Nesta obra o astrônomo americano Carl Sagan (1934 - 1996) apresenta o método científico e o posicionamento cético como os meios mais efetivos de que dispomos para conseguir alcançar algum entendimento verdadeiro sobre o mundo que o cerca. Sagan aponta os problemas da credulidade como um mal por si só ou uma forma de fomentar males maiores e mais deliberados e põe a ciência como uma pequena vela de inspiração e conhecimento em um mundo tragado nas trevas da ignorância mas que anseia por conhecimento.
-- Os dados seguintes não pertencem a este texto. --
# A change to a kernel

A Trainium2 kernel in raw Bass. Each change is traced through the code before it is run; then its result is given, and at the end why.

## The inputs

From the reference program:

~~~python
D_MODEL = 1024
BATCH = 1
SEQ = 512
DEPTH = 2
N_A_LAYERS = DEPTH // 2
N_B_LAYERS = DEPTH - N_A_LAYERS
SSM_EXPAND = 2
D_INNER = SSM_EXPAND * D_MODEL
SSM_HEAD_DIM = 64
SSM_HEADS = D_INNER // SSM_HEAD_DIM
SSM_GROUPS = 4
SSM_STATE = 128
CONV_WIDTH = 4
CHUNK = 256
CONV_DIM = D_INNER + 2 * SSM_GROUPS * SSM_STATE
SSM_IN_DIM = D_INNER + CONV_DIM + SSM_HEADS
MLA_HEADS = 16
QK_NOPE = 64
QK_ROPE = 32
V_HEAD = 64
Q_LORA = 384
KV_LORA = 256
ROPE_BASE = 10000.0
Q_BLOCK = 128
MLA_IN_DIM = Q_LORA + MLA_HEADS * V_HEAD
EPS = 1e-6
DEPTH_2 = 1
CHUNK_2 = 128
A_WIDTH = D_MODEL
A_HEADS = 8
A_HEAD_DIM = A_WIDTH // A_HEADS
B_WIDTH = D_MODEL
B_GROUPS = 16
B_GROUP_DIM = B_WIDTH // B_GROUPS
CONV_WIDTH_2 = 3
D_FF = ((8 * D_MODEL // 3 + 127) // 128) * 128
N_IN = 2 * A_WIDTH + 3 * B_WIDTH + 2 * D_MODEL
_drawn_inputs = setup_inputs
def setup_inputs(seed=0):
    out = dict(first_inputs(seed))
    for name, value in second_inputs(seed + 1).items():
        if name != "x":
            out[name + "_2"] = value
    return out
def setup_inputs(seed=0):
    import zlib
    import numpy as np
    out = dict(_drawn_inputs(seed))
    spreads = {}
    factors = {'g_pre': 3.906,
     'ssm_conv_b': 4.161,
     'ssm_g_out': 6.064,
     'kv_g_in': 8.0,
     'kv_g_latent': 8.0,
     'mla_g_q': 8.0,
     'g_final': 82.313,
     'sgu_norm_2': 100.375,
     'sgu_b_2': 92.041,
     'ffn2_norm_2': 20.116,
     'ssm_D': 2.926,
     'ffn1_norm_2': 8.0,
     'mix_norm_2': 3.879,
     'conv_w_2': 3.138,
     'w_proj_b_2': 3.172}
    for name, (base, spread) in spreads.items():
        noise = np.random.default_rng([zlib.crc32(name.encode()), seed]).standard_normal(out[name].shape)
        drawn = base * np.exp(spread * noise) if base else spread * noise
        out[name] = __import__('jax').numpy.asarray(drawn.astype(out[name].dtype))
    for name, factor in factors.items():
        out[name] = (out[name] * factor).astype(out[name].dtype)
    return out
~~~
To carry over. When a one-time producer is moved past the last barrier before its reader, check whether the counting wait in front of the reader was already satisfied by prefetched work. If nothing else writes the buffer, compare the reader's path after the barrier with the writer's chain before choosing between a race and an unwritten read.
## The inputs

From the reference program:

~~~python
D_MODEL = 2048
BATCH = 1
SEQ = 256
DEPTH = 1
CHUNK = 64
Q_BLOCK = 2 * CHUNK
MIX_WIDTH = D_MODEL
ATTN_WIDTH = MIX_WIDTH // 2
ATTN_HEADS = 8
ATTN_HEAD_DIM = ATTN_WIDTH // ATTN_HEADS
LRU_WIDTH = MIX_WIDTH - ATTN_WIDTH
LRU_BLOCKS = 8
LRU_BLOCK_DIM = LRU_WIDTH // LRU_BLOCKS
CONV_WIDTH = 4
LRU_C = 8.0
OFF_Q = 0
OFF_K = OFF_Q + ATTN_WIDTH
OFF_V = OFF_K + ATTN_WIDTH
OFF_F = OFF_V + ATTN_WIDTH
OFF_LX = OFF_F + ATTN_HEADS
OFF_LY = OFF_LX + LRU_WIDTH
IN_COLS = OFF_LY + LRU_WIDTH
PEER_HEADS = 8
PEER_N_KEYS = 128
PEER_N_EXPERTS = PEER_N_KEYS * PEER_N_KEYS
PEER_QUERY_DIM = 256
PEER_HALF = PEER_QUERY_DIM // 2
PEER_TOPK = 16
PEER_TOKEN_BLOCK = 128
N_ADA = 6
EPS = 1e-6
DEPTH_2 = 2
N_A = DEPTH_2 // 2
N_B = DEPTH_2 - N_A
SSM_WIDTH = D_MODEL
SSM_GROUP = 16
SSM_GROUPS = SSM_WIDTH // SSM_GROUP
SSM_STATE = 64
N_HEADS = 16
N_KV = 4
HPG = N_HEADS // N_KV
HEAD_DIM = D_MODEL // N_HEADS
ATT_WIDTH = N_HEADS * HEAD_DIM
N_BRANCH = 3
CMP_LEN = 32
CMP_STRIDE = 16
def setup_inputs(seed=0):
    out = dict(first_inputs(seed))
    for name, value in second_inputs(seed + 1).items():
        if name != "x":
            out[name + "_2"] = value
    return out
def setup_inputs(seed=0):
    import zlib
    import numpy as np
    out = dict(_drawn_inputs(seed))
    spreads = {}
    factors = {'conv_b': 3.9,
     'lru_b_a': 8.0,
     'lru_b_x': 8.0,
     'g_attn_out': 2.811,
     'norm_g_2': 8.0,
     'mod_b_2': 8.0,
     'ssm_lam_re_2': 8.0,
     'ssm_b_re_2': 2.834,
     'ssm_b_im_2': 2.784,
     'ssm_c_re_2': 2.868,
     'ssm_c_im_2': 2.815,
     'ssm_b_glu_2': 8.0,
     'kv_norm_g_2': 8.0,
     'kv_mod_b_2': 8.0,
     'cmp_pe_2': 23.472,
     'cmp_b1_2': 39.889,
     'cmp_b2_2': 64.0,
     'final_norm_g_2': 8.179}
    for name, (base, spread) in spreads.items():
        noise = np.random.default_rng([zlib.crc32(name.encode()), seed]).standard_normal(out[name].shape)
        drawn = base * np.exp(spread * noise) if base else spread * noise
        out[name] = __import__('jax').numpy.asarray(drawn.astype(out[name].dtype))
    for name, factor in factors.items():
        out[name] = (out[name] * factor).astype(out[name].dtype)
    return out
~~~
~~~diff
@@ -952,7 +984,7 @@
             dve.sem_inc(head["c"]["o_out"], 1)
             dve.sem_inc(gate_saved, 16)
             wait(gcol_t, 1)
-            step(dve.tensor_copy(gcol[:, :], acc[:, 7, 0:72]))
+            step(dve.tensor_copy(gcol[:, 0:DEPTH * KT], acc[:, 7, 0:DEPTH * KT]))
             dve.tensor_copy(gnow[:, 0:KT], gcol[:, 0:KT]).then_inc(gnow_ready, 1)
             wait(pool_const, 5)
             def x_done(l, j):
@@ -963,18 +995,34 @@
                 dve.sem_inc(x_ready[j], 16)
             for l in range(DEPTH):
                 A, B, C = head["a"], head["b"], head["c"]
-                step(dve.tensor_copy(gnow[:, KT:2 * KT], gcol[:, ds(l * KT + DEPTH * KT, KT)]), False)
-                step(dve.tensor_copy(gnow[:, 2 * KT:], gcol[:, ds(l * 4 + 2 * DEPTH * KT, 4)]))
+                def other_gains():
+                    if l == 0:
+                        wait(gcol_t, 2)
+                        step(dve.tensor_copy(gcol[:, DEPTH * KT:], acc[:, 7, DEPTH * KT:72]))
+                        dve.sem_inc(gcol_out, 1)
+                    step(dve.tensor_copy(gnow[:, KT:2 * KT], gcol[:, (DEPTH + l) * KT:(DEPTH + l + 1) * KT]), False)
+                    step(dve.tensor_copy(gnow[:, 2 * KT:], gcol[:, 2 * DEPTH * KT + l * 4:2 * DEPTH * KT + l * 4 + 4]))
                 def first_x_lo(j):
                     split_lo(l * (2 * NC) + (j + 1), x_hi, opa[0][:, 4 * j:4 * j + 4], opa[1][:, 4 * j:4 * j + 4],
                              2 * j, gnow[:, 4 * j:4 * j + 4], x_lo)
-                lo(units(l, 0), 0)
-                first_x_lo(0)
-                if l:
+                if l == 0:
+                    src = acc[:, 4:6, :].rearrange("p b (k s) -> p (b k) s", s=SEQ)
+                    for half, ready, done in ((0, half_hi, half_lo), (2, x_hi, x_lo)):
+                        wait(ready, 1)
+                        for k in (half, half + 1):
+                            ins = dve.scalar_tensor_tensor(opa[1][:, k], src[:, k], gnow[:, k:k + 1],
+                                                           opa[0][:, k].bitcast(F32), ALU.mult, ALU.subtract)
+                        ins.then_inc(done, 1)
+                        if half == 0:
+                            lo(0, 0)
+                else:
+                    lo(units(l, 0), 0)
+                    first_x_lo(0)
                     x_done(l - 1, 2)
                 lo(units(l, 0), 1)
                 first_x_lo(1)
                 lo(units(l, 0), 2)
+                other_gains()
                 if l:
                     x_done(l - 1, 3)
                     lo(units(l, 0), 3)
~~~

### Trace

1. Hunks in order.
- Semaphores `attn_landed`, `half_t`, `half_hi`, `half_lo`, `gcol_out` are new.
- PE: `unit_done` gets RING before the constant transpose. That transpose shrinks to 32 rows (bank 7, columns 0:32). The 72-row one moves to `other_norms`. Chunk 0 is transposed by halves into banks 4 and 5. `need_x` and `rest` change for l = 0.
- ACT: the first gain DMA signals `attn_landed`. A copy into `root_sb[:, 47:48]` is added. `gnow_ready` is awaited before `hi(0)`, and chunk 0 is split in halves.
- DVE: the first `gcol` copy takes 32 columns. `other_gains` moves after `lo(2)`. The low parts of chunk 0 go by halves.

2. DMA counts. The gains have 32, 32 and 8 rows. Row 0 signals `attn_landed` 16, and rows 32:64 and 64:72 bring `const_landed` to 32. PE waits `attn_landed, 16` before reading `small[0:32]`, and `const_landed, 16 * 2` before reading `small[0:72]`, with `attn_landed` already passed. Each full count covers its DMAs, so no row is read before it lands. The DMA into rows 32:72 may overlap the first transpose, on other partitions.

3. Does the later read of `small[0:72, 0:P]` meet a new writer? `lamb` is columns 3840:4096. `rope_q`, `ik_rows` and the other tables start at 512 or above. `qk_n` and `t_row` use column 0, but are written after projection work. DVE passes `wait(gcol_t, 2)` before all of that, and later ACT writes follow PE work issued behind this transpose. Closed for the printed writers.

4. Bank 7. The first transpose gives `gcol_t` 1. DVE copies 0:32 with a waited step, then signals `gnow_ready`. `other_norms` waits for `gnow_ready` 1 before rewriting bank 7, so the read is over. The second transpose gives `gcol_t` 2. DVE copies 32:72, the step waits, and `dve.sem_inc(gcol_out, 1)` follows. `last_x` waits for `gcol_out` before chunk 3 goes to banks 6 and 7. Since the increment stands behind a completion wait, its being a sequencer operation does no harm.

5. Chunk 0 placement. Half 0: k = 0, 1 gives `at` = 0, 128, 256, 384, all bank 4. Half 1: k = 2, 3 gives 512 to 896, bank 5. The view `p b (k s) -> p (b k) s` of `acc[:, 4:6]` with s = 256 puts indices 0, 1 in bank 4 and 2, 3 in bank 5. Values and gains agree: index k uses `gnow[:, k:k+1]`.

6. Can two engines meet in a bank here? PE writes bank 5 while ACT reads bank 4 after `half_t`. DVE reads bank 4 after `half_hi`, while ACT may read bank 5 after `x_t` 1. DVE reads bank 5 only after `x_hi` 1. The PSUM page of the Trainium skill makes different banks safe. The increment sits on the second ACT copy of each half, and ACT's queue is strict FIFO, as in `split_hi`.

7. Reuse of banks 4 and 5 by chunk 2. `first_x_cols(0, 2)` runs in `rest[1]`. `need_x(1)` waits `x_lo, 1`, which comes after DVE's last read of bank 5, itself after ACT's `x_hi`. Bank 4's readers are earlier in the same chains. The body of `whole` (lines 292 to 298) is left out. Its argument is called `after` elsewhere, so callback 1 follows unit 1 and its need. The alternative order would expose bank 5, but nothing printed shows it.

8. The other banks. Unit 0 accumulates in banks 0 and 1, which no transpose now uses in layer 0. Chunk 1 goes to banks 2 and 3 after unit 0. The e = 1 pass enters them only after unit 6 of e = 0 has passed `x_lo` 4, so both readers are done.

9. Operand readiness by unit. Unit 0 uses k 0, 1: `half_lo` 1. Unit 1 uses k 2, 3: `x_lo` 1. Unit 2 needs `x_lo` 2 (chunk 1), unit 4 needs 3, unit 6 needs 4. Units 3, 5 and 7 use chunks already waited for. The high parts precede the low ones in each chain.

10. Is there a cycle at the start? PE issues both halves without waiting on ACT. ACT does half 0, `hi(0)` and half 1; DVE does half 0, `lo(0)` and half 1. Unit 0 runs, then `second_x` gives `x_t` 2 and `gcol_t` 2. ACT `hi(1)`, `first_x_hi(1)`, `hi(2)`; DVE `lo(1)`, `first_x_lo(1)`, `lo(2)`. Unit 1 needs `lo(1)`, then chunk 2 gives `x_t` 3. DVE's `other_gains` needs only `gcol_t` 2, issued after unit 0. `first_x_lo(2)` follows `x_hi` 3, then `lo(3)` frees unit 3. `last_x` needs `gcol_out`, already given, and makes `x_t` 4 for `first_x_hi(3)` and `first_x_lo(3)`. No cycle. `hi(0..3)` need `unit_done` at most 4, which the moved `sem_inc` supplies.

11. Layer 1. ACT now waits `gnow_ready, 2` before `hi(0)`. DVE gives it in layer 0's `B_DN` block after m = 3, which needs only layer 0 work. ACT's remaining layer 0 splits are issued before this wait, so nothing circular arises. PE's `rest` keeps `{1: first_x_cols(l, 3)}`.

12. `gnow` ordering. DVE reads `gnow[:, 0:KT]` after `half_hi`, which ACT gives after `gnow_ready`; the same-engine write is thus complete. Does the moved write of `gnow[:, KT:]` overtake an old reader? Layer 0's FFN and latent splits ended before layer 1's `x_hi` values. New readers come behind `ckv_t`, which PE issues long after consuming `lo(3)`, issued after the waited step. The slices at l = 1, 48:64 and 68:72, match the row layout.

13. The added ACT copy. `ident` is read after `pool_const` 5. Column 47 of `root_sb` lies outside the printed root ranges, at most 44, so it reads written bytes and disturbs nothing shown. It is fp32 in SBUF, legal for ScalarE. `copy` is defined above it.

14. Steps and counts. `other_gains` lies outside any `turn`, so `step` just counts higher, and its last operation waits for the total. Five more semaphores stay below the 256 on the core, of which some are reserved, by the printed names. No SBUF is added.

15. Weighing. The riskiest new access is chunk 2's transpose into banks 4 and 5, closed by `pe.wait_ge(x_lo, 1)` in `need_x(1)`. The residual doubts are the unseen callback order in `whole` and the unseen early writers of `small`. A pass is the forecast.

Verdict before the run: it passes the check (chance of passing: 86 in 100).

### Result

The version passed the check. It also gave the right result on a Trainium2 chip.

Sistematicamente, Sagan, aponta as falácias mais usadas por vertentes pseudocientíficas e mostra as verdadeiras ferramentas de uma mente cética contra idéias usurpadores e falsas verdades, argumentando contra atividades que visam deliberadamente explorar pessoas que anseiam pelo conhecimento do mundo mas que são constantemente traídas por obras escritas por pseudocientistas falaciosos e meios de comunicação que distorcem o que é dito. Ao leitor é dado a chance de compreender realmente o método científico e o pensamento cético, e como estas duas ferramentas, quando bem educadas e afiadas, podem servir como filtro que barra idéias falaciosas mas permite a entrada de inspiração e idéias bem fundamentadas, formando a base para a engenhosidade e elegância da ciência, enquanto atividade, e que nos permite extrair o conhecimento tão verdadeiro, sólido e consistente quanto se pode conseguir, em um diálogo com a natureza.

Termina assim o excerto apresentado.